Member of the Mississippi House of Representatives
- In office 1950 – January 3, 1956

Personal details
- Born: Thelma Williams October 27, 1912 Prentiss, Mississippi, U.S.
- Died: August 12, 1996 (aged 83) Prentiss, Mississippi, U.S.
- Party: Democratic
- Spouses: ; Paul Farr ​ ​(m. 1934; died 1950)​ ; James E. Baxter ​ ​(m. 1952; died 1996)​
- Children: 2
- Education: Belhaven College (BS)

= Thelma Farr Baxter =

American politician, schoolteacher, and business owner (1912–1996)

Thelma Williams Farr Baxter ( Williams; October 27, 1912 – August 12, 1996) was an American politician, schoolteacher, and business owner who served in the Mississippi House of Representatives from 1950 to 1956. A member of the Democratic Party, she was first elected after running unopposed to fill the seat vacated by her late husband, Paul Farr, who had died in a car accident. She ran for re-election the following year against four primary opponents; after no candidate received a majority of the vote, a runoff election was held, which Farr won. After leaving office in 1956, she continued to teach English and managed a family business.

==Early life and education==
Thelma Williams was born on October 27, 1912, in Prentiss, Mississippi. She was the daughter of Hiram G. Williams, a physician, and Dora Calhoun. She graduated summa cum laude from Belhaven College in 1934, obtaining the Bachelor of Science degree in dramatics and a certificate in expression. Williams married Paul Farr, an incoming student at the University of Mississippi School of Law, on September 12, 1934, and they had two children, Betty and Paul Jr. In addition to her occupation as an English teacher, she was active in local and statewide organizations, including as secretary of religious education in the Woman's Auxiliary of the Meridian Presbytery and disaster chairman of the Jefferson Davis County Red Cross. On May 3, 1950, Paul, who was in the middle of his second term in the Mississippi House of Representatives, died from injuries he sustained when his car hit a cow on the highway.

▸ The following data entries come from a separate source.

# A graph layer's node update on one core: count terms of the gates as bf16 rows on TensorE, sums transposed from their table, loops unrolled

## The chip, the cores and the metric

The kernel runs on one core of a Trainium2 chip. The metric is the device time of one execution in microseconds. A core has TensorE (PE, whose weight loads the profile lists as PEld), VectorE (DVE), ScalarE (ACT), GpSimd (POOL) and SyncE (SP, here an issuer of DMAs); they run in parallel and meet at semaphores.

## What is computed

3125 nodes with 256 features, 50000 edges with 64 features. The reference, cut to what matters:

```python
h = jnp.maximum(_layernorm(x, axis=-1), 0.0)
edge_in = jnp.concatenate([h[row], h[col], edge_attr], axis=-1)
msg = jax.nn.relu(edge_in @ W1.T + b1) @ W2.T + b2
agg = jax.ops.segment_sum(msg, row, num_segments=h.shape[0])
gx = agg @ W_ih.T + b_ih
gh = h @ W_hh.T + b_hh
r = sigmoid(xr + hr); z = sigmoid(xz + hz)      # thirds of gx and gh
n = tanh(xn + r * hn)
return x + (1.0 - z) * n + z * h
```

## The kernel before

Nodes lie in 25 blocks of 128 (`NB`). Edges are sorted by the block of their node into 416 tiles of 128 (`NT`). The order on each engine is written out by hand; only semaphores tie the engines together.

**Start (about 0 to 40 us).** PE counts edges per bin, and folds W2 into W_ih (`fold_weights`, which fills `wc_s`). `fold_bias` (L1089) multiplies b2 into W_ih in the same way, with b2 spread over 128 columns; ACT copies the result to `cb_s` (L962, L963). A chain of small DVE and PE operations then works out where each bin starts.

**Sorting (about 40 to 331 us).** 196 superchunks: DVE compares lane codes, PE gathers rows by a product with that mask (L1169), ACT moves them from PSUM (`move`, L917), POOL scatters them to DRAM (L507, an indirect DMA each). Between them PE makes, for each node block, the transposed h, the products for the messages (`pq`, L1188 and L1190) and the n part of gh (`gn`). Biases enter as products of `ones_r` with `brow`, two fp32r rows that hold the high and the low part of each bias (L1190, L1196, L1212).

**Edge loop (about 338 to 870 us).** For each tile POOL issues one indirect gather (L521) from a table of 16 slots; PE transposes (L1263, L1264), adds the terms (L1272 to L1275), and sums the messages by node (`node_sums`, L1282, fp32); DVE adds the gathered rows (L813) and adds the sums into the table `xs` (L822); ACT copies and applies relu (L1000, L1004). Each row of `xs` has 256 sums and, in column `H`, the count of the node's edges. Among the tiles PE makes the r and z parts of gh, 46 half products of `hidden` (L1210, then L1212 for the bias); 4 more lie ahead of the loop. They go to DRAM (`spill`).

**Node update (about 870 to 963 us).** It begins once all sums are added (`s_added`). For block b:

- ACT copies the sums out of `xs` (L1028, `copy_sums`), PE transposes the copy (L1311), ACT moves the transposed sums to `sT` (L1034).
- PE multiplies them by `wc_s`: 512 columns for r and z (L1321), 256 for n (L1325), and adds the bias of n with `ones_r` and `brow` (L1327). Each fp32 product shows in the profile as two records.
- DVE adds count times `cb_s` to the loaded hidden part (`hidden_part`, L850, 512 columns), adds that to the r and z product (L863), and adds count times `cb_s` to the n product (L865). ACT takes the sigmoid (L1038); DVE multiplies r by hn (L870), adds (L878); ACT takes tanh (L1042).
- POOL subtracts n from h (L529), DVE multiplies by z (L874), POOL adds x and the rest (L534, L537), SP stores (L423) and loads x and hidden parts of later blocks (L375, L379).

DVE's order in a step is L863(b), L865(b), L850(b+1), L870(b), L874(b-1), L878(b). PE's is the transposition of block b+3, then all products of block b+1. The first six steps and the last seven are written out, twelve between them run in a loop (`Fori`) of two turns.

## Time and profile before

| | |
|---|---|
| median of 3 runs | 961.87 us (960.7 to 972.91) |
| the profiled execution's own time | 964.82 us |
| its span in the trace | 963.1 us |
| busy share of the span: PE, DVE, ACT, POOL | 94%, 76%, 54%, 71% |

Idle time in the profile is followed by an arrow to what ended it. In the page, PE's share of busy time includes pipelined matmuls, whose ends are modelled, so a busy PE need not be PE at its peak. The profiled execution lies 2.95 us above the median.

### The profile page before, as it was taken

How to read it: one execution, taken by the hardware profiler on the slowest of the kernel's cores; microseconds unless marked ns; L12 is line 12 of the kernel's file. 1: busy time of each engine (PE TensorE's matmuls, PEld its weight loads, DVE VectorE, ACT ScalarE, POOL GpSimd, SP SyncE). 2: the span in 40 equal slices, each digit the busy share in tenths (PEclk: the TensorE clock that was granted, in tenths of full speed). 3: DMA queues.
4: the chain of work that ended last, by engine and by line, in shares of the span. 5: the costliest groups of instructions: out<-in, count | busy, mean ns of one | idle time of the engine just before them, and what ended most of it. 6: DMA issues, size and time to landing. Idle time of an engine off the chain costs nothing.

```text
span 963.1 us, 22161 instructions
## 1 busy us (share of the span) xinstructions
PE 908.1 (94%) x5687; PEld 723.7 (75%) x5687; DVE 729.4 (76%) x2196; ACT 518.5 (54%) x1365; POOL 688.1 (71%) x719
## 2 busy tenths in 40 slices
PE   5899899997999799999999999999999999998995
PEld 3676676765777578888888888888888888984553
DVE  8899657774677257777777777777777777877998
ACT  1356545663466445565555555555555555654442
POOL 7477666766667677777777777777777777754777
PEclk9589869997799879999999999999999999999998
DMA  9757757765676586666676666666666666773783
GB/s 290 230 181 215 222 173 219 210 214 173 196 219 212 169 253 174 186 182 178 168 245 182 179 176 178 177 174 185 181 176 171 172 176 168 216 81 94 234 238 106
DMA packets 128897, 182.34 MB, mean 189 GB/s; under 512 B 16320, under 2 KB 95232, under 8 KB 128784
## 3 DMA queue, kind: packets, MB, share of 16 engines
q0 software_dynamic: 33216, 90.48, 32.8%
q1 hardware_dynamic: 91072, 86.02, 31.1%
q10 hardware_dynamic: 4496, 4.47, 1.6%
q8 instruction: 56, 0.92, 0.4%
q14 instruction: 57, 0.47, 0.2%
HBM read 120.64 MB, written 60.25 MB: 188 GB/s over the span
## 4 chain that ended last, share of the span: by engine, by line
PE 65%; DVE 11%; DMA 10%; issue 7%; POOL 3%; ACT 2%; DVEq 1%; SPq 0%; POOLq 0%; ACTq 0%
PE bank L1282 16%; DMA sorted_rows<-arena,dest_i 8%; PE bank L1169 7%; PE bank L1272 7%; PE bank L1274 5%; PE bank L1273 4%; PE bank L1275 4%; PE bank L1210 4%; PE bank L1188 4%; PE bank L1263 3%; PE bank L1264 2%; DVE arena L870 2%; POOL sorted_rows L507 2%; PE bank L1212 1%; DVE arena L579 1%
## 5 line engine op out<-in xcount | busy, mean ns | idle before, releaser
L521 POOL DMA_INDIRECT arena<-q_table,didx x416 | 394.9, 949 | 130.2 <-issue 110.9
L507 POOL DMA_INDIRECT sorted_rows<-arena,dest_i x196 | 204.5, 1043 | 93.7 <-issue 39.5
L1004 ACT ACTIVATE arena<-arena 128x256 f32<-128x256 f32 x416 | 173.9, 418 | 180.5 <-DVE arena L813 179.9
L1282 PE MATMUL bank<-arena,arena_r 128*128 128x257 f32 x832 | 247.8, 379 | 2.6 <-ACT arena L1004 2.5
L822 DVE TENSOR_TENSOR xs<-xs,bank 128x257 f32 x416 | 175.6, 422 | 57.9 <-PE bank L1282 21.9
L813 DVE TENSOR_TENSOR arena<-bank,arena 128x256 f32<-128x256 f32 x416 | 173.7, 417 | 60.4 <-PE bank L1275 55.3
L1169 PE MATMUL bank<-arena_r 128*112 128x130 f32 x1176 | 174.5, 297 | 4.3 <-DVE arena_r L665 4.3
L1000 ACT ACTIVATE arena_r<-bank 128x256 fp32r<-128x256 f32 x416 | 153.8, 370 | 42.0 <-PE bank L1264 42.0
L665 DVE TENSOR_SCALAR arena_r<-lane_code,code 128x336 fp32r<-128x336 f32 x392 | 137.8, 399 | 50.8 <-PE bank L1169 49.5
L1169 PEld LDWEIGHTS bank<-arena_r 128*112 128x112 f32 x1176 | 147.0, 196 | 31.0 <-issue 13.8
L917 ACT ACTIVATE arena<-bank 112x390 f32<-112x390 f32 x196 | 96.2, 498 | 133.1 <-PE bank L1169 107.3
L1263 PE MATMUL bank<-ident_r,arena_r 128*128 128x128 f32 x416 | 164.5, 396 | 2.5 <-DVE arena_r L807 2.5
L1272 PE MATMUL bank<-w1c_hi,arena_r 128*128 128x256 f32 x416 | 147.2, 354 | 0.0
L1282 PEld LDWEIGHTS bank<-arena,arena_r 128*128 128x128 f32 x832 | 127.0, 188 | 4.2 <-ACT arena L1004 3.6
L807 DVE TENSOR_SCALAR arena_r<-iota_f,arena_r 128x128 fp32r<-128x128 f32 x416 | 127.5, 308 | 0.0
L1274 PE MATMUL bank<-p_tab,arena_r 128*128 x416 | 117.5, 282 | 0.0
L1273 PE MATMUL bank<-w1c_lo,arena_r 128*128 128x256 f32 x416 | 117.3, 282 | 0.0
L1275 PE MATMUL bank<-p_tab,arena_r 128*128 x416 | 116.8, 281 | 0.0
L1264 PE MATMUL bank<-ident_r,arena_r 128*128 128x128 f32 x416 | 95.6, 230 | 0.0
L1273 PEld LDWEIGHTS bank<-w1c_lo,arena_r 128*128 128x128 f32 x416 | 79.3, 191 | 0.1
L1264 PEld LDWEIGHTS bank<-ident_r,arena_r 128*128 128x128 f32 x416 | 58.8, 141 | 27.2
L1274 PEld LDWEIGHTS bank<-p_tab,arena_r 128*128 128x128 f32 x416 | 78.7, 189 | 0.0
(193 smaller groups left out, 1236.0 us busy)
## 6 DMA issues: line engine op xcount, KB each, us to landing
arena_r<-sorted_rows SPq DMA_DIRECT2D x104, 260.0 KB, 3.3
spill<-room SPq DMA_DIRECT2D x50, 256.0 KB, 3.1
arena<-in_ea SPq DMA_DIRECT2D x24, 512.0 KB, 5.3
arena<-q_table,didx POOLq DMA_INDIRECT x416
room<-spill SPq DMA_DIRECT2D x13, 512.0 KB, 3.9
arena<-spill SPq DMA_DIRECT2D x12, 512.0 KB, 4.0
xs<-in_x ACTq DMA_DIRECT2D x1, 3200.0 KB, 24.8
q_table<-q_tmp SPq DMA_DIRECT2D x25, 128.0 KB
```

==State representative (1950–1956)==
A special election was held to fill the House seat vacated by Paul. Thelma announced her candidacy in October 1950. She ran unopposed and was elected the following month. Farr ran for re-election in 1951, and faced four primary opponents: R. D. Dyess, a Mississippi justice of the peace; C. E. Manton, a farmer who unsuccessfully ran against Paul Farr in 1947; Z. P. Polk, a farmer; and Joseph Dale, an attorney. Dale led the first primary with 1,206 votes, with 1,146 for Farr, 595 for Manton, 400 for Polk, and 257 for Dyess. Because no candidate received a majority of the vote, a runoff election was held between Farr and Dale, the top two candidates. Farr won the runoff with 55.6 percent of the vote, receiving 373 more votes than Dale.

Farr introduced a bill in February 1952 to keep animals off the roads by requiring livestock to be contained in an enclosure and enacting penalties for owners of animals on the loose. The bill was co-sponsored by 48 other representatives, but drew backlash from southern Mississippi lobbyists and was not brought for a full vote after referral to two House committees. The bill was eventually passed in 1956, shortly after Farr left office. During her time in the House, Farr also introduced a bill to reform the State Oil and Gas Board. She was chosen as the secretary of the state Democratic convention in June 1952.

Farr married fellow state representative James E. Baxter in October 1952 in Laurel, Mississippi. Farr and Baxter had been deskmates in the Mississippi legislature and had begun dating around the end of the legislative session that year. They became the second married couple in the Mississippi House, along with Orene and John Farese.

Thelma Baxter was succeeded as state representative by Z. P. Polk on January 3, 1956.

==Later life and death==
After leaving the Mississippi legislature, Baxter taught 11th- and 12th-grade English at the new Prentiss Consolidated School. She later managed a family business for 20 years.

Baxter died of heart failure at Jefferson Davis County Hospital in Prentiss on August 12, 1996. She was 83 years old.